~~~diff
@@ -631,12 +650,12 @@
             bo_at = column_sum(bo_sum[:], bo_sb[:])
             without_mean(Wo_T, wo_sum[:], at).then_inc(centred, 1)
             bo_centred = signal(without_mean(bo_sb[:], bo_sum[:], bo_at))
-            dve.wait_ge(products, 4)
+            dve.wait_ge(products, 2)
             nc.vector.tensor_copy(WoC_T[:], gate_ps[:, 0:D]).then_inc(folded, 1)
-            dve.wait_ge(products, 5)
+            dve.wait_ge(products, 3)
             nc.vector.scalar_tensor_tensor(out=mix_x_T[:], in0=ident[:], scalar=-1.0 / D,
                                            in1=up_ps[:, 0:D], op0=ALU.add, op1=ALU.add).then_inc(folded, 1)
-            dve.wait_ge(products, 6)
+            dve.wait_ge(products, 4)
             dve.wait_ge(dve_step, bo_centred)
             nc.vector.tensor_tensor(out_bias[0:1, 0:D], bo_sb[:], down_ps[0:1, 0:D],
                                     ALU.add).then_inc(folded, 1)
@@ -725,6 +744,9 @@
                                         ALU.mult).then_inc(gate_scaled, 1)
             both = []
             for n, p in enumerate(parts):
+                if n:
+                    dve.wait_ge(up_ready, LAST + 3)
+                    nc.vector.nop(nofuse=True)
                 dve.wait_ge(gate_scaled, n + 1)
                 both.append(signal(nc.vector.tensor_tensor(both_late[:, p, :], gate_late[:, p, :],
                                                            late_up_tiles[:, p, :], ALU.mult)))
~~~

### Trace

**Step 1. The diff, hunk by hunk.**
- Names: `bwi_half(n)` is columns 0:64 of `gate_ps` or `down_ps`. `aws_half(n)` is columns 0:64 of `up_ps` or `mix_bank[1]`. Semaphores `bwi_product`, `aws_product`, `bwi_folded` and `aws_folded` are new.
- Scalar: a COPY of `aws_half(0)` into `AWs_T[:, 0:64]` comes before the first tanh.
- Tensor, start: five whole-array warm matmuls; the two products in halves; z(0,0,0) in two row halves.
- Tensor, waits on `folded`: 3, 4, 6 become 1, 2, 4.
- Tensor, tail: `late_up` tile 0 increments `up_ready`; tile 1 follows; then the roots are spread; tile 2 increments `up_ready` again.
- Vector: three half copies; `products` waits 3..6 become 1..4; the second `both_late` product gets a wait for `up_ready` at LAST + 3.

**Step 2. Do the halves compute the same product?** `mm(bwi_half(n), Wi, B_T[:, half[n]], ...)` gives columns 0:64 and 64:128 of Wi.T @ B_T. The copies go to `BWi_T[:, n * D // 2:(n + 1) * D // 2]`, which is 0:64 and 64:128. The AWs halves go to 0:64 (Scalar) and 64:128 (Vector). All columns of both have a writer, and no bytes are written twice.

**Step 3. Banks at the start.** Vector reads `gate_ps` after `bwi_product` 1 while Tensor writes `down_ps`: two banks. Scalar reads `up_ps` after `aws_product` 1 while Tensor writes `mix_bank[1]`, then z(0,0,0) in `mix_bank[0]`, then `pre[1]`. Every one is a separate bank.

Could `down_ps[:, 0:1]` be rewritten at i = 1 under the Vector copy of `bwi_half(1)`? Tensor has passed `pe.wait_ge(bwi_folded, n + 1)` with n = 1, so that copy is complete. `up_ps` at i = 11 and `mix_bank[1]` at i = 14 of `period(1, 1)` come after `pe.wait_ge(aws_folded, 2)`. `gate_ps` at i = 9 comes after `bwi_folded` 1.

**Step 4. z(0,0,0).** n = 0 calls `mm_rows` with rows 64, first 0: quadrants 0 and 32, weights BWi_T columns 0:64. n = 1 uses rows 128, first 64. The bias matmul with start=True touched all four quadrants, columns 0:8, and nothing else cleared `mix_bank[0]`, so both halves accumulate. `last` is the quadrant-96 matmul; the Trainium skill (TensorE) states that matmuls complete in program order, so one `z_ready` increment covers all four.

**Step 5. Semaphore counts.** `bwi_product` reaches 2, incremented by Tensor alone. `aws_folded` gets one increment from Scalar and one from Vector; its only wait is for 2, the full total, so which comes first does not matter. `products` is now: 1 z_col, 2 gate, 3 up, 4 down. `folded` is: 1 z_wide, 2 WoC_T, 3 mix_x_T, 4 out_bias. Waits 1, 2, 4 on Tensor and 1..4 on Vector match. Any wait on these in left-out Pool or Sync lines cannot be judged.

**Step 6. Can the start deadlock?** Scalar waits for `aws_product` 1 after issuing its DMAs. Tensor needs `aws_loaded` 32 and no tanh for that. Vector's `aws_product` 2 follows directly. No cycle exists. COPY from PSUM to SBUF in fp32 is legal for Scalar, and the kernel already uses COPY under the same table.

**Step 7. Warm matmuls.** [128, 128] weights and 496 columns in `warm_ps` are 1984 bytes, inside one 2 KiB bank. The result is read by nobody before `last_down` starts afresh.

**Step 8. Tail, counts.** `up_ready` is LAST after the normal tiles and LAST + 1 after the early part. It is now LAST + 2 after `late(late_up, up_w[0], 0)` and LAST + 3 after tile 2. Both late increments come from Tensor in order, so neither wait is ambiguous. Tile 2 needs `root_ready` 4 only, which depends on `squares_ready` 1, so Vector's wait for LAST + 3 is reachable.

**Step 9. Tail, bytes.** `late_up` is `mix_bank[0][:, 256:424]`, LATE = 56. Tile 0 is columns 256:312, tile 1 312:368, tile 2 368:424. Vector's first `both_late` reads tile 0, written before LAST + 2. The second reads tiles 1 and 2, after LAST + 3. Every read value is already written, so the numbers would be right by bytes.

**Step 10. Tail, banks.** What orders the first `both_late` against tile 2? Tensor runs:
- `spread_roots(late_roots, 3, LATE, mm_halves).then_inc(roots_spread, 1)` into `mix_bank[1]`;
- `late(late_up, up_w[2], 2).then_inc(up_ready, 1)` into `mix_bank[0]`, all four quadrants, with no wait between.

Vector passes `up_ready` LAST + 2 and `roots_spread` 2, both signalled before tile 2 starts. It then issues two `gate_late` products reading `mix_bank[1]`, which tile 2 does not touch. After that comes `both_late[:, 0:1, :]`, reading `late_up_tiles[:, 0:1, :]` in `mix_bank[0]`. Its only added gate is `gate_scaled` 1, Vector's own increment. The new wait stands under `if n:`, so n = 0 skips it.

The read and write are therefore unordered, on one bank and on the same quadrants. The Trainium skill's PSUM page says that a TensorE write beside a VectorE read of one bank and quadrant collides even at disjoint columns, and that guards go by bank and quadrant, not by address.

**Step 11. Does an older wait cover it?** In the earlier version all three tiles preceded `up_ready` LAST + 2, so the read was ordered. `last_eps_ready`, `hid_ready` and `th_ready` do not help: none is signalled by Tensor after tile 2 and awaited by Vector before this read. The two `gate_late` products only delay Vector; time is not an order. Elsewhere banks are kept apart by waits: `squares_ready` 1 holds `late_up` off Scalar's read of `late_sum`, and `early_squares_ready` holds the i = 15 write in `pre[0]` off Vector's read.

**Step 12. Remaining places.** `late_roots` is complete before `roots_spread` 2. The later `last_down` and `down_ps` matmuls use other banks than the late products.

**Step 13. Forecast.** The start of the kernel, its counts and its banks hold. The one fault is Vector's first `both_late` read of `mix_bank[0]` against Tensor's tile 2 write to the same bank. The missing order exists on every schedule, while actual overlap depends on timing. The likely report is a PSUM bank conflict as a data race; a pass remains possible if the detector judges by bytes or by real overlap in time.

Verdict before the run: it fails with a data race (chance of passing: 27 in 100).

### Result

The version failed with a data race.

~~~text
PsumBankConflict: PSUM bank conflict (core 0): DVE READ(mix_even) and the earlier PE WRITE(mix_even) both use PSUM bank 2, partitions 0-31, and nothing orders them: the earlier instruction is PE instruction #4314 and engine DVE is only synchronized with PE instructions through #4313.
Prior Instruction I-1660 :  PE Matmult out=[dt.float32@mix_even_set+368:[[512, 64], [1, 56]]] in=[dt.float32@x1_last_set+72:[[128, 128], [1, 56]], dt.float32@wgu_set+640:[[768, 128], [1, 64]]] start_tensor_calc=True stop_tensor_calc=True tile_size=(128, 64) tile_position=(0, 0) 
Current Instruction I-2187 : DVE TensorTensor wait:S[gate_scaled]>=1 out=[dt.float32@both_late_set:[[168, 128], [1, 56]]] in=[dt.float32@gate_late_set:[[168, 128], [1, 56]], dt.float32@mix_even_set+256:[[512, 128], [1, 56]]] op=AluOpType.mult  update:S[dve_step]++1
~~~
▬▬▬
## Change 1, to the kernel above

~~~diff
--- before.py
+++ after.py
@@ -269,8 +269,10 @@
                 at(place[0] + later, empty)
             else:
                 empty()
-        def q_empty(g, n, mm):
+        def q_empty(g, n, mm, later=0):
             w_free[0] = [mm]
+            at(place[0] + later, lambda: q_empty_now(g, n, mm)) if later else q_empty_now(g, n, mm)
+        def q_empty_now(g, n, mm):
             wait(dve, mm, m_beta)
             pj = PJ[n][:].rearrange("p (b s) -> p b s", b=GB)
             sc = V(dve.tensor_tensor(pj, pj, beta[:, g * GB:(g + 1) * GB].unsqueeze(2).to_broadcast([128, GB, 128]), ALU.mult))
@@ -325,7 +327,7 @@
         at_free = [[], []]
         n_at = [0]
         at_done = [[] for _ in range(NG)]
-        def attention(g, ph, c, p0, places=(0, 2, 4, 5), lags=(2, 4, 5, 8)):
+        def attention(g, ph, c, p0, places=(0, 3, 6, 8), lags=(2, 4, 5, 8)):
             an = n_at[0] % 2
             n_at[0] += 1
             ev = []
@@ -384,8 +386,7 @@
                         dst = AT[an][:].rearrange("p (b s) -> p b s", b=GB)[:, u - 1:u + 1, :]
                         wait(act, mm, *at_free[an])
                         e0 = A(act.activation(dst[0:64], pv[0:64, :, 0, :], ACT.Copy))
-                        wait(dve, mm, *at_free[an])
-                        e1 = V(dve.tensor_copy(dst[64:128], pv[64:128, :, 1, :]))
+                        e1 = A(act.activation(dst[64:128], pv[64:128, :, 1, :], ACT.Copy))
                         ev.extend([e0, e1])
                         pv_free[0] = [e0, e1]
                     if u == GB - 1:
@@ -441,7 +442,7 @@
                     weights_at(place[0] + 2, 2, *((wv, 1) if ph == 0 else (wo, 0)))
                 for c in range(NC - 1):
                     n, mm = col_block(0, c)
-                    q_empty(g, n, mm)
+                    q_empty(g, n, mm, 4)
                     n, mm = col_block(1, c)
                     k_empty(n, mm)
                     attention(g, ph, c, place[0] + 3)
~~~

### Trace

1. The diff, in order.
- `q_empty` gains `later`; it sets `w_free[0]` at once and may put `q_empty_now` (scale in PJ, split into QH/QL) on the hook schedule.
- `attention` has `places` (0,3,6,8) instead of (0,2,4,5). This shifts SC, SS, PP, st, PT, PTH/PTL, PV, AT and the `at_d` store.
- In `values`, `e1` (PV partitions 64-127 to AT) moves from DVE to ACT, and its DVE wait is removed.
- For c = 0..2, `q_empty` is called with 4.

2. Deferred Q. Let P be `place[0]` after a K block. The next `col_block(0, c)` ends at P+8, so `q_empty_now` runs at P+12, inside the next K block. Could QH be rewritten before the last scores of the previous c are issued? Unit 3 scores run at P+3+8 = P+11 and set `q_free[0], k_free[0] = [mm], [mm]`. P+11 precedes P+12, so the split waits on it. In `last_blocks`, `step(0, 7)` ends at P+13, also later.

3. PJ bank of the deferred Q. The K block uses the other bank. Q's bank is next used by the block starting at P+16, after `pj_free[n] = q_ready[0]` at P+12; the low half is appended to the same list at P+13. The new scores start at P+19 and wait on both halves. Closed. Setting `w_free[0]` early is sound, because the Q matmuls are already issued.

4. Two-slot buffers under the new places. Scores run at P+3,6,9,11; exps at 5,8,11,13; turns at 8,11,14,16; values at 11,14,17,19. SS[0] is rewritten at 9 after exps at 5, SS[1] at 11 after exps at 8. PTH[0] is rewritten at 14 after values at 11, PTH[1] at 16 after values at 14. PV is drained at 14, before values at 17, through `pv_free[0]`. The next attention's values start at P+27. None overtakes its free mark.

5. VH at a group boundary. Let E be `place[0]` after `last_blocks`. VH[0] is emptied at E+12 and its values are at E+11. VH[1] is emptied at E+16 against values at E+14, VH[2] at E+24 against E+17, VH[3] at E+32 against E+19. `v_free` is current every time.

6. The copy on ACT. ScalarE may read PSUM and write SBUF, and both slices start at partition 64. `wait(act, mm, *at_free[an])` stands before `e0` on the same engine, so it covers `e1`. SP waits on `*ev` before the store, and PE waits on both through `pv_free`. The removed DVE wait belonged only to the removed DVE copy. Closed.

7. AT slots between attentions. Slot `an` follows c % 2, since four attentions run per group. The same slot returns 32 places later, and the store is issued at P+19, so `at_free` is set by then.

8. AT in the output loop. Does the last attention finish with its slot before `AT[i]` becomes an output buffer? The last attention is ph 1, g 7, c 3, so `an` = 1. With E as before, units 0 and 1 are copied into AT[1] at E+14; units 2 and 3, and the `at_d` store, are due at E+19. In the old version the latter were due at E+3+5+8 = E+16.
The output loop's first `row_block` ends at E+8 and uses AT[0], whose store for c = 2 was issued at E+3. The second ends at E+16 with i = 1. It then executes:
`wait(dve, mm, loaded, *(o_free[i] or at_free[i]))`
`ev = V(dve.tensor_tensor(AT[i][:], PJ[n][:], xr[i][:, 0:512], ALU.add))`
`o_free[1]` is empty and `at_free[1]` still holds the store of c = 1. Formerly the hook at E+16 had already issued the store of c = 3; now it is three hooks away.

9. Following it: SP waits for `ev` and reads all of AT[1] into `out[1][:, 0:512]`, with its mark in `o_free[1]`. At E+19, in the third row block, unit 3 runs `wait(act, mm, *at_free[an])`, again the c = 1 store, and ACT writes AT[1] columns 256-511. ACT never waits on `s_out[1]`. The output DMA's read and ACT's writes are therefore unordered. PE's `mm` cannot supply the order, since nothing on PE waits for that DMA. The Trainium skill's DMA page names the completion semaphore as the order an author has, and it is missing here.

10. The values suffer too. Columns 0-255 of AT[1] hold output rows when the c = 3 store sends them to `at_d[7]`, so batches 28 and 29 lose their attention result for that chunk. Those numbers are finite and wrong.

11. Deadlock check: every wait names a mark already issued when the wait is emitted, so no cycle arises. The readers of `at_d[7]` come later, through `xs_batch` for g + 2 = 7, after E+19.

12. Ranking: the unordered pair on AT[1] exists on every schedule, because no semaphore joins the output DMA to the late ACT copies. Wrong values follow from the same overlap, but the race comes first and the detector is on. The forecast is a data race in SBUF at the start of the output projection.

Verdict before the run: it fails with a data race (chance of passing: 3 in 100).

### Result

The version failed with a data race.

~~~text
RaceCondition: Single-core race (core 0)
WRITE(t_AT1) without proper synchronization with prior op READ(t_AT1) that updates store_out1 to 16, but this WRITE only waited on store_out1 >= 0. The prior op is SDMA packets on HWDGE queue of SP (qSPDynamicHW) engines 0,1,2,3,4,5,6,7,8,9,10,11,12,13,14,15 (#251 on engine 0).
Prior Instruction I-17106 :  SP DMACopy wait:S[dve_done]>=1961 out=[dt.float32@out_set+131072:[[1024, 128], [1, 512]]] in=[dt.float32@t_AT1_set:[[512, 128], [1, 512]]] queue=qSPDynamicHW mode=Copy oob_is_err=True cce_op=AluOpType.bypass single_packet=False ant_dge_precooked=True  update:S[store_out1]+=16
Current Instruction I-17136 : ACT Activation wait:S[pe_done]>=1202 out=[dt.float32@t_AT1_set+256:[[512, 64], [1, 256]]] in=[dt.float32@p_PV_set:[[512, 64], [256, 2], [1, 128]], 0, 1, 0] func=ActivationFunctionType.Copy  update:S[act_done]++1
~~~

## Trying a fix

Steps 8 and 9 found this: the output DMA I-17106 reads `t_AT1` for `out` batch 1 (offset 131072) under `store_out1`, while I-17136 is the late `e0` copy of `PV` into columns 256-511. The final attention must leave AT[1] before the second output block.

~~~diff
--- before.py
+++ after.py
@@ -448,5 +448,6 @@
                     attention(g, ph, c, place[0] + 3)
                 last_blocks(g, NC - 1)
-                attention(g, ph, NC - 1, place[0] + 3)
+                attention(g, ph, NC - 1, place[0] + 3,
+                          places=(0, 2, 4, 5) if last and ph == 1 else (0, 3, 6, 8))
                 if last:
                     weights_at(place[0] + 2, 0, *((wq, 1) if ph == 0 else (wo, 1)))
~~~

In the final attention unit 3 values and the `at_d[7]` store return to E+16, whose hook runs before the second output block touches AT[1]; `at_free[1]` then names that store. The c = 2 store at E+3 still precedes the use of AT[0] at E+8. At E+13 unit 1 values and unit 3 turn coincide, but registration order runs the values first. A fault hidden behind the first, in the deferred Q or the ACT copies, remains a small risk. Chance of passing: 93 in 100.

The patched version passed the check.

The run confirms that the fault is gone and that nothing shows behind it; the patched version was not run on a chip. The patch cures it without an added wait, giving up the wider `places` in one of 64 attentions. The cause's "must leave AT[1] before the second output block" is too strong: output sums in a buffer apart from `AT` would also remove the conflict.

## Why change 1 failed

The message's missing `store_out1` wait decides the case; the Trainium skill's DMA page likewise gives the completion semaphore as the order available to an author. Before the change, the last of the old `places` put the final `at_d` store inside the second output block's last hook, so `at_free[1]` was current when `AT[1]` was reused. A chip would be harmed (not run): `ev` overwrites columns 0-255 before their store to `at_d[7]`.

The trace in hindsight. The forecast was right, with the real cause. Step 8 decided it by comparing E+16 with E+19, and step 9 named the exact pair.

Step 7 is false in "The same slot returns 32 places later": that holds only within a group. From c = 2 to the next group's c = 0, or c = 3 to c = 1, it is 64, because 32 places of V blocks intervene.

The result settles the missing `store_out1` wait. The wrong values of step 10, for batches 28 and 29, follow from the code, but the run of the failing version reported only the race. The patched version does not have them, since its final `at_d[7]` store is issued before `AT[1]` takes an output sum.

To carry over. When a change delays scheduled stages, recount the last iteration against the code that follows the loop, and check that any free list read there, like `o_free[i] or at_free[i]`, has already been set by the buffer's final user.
▬▬▬
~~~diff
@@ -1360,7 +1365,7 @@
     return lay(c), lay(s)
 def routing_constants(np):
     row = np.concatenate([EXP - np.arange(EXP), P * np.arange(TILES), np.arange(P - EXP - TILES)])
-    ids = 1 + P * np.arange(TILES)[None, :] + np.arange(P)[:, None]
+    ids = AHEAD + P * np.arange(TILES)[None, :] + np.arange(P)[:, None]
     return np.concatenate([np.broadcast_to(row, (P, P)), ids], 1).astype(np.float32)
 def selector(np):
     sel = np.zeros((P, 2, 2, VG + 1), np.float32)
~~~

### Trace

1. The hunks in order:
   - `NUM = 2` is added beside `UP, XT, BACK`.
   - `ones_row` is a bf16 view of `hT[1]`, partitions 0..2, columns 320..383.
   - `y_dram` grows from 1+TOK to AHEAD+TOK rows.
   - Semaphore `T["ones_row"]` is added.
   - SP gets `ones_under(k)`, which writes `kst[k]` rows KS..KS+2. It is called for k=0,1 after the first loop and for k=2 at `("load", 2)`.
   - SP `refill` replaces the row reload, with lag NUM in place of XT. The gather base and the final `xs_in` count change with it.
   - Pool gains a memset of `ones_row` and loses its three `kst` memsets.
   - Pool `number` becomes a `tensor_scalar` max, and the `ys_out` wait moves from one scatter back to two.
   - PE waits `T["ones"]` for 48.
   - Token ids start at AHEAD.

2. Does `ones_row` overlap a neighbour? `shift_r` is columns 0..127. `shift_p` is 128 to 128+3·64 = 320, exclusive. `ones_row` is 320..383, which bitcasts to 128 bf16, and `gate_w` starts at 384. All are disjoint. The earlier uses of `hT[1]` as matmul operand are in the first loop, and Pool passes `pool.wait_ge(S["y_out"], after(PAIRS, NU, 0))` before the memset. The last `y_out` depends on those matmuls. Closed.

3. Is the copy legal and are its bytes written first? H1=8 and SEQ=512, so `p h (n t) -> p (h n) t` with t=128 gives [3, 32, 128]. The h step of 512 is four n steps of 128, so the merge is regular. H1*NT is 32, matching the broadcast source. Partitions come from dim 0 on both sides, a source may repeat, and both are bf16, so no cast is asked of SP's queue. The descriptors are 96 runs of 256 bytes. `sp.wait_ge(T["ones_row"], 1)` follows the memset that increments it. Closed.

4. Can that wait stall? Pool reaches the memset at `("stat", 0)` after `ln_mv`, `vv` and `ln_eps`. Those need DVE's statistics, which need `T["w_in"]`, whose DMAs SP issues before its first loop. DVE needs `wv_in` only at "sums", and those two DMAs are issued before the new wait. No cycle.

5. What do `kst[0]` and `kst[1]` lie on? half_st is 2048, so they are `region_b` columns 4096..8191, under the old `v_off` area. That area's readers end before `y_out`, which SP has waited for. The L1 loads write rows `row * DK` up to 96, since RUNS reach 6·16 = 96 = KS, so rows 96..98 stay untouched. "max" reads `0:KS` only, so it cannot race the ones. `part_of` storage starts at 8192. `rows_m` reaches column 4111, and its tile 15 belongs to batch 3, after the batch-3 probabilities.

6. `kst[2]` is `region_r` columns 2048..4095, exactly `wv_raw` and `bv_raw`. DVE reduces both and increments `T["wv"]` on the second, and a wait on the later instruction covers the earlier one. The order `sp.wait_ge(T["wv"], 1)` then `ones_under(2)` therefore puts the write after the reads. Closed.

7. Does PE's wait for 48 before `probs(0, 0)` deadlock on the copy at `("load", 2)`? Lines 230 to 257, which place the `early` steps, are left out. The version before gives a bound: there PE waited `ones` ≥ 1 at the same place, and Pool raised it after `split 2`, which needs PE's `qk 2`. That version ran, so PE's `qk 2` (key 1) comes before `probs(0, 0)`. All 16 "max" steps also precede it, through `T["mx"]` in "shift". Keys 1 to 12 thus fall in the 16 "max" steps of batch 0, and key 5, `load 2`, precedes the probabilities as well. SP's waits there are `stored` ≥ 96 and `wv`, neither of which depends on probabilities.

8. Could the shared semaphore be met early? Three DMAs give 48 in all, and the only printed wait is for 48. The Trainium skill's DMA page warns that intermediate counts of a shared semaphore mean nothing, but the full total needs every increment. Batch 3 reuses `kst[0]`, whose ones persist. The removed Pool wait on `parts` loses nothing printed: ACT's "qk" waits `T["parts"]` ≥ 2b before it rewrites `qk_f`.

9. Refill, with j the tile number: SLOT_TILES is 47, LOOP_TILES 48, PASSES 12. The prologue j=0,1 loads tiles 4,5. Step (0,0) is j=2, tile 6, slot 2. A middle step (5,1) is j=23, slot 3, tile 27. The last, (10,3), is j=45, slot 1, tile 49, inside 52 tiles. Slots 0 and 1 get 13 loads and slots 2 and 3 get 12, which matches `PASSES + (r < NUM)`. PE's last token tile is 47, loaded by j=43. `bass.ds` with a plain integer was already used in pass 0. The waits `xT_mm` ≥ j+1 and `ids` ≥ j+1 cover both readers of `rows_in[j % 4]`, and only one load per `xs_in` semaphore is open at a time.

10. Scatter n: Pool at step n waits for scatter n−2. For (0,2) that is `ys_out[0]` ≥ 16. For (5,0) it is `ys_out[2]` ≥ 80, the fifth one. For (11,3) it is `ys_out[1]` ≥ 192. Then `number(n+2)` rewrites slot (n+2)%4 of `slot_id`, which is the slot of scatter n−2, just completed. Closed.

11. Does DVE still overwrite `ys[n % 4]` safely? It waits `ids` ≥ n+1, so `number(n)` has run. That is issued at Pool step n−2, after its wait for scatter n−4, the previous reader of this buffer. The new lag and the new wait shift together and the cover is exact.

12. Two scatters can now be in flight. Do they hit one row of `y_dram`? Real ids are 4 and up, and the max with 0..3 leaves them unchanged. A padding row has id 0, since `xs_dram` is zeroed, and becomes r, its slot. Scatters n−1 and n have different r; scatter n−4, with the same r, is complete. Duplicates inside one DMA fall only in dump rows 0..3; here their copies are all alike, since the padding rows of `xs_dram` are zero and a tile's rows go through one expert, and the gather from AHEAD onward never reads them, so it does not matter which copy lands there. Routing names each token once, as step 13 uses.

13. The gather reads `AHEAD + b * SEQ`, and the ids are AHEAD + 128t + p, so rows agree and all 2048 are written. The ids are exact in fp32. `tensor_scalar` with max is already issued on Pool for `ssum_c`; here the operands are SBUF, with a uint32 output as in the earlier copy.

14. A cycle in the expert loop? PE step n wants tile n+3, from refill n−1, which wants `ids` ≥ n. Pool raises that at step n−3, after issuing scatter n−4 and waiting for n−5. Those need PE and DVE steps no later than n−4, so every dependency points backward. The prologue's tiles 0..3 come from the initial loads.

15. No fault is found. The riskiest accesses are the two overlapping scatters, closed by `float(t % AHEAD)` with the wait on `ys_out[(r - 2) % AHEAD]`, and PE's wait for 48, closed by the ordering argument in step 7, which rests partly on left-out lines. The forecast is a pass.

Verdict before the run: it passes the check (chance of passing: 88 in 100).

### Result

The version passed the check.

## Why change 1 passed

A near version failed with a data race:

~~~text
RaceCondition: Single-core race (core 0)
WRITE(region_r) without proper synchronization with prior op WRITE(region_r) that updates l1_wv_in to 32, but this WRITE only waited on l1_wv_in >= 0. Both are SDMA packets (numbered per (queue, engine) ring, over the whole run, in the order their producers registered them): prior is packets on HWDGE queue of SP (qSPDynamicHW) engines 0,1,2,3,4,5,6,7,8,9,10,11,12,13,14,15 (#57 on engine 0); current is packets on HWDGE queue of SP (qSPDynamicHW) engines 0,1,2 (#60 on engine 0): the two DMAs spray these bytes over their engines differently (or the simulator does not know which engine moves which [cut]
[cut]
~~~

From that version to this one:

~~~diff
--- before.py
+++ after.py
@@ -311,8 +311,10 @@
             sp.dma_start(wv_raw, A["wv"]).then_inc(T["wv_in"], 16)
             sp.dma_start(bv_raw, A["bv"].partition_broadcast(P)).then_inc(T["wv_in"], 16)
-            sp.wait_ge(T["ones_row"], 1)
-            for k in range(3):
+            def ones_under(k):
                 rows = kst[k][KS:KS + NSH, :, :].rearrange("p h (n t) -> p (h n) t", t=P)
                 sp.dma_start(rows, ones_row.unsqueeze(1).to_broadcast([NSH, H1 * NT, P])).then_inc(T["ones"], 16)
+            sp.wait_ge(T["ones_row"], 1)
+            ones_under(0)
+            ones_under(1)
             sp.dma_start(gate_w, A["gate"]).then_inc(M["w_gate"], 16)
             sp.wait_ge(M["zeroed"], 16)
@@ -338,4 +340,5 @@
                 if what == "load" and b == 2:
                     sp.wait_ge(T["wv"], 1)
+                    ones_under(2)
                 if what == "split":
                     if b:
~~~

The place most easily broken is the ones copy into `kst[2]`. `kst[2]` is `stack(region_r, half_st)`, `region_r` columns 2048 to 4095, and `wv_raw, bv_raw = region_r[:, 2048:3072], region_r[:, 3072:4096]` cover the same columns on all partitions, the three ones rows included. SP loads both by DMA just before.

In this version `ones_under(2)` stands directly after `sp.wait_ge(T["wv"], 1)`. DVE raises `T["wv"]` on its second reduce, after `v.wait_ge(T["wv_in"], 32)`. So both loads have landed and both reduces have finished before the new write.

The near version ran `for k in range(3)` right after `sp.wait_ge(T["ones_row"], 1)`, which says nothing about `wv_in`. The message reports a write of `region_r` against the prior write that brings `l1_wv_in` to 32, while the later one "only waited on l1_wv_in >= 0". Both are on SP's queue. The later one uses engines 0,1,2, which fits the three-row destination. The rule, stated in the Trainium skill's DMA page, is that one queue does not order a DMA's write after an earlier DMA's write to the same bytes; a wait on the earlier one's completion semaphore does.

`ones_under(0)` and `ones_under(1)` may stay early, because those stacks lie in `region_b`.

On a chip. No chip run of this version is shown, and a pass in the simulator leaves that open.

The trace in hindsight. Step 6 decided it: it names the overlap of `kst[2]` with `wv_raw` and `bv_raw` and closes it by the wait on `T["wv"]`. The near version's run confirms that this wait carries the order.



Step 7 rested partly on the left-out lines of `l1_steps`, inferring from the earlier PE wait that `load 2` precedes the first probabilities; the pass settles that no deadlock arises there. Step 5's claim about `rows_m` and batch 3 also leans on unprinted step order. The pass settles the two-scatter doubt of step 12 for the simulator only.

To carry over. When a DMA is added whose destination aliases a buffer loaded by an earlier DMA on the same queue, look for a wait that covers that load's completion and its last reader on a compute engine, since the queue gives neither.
▬▬▬
Only lines holding the word "expert" are wanted, so copy each of them from the records above.

## Written response
12. Two scatters can now be in flight. Do they hit one row of `y_dram`? Real ids are 4 and up, and the max with 0..3 leaves them unchanged. A padding row has id 0, since `xs_dram` is zeroed, and becomes r, its slot. Scatters n−1 and n have different r; scatter n−4, with the same r, is complete. Duplicates inside one DMA fall only in dump rows 0..3; here their copies are all alike, since the padding rows of `xs_dram` are zero and a tile's rows go through one expert, and the gather from AHEAD onward never reads them, so it does not matter which copy lands there. Routing names each token once, as step 13 uses.
14. A cycle in the expert loop? PE step n wants tile n+3, from refill n−1, which wants `ids` ≥ n. Pool raises that at step n−3, after issuing scatter n−4 and waiting for n−5. Those need PE and DVE steps no later than n−4, so every dependency points backward. The prologue's tiles 0..3 come from the initial loads.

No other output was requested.